Coming-of-age films are often lazy and self-indulgent. The impulse to relive a time of possibility, first kisses and big dreams, can feel like an attempt to avoid the challenges of adult life. Still, this year has yielded several that are strong, poignant, and surprising. Premature dealt beautifully with a young woman’s final summer before college; Beats captured class dynamics, police violence, and the euphoria of dance parties; Shithouse faced the awkwardness of college students and created a moving romance. These, and many others, prove that, in the right hands, we can see familiar stories with fresh eyes.
While 18 to Party does not join their company, it remains a fascinating experiment. “Experiment” is perhaps a strange word for a film that so clearly harkens back to classics like Stand by Me, The Breakfast Club, and Dazed and Confused, and that hits so many coming-of-age movie buttons. Here, there is a trip to a spooky construction site, arguments about music (U2 stole their sound from the Alarm, one teen claims), and knowing complaints about parents. Yet the movie is built entirely around a period of waiting.
The year is 1984, the place is upstate New York, school has just started, and a group of eighth graders are waiting to get inside a nightclub. The older high school kids, who are all stylish, attractive, and cigarette toting, gather in front, while the younger kids are banished to the back of the building, unsure if they will be let inside. As we wait with them, we learn about their struggles, which involve neglectful parents, the trauma of recent suicides of classmates, and their relationships with each other. There is also repeated talk of a UFO sighting, and a community meeting on the subject is presumably what occupies their ex-hippie parents.
Writer/director Jeff Roda makes a concerted effort to give each character depth and a revealing dramatic moment. His dialogue has a naturalistic rhythm, lightly peppered with period-specific comments, such as on Reagan’s presidency, and to illuminate some pressing concerns, like watching childhood friends change beyond recognition.
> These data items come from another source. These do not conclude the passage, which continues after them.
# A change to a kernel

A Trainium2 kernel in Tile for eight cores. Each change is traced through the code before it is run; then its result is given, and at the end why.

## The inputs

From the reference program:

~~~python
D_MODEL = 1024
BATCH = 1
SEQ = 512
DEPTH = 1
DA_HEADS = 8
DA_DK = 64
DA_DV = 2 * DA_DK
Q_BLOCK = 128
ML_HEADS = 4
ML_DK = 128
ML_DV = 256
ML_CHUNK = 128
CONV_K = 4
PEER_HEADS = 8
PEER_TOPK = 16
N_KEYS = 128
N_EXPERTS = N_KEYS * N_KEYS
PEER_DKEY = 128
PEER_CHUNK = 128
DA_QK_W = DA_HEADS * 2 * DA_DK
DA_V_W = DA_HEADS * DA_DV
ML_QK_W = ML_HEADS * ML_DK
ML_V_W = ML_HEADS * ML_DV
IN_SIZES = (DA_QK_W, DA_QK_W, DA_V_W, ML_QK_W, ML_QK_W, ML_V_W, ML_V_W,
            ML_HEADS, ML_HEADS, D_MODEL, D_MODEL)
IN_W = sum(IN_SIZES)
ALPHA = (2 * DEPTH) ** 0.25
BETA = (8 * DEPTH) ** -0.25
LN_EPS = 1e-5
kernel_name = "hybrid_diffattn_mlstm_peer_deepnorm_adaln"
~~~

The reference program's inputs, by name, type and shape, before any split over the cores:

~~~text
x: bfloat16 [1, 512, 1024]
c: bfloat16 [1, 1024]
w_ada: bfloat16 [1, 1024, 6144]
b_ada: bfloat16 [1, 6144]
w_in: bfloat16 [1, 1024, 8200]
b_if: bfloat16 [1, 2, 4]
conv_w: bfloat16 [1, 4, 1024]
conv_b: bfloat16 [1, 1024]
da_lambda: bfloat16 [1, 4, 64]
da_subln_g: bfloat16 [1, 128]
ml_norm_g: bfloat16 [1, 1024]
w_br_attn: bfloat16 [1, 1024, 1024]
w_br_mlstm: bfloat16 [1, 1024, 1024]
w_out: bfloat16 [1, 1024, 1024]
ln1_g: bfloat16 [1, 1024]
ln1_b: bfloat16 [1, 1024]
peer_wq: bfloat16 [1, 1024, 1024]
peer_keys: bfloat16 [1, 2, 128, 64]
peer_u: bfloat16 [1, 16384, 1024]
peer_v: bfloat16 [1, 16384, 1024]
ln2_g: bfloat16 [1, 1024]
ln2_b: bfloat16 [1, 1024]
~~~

However, some characters are more developed than others, and there might be a few too many of them to focus on, given the 80-minute running time. Still, the young actors do well with the material.
Nevertheless, there are some ways in which Roda does not go far enough to vary the rhythm of his piece, and other ways in which he tries too hard. In spite of his close attention to the characters, he has them arguing among each other for too long to fully hold our attention. Roda relies on the kids belittling one another so much that he begins to chip away at the naturalistic flow of the dialogue.
On the other hand, while some of the more dramatic events are strong, others come across as underdeveloped attempts to keep the film from stagnating. Many of the less successful moments come toward the end, where too many incidents are crammed in. While the actors are mostly strong, one feels for Alivia Clark, as Amy, whose function is to carry exposition, provide the obligatory first kiss, and set off one of the least convincing events.
While this film does not entirely succeed, it is still likely to scratch the itch of those with a soft spot for the genre.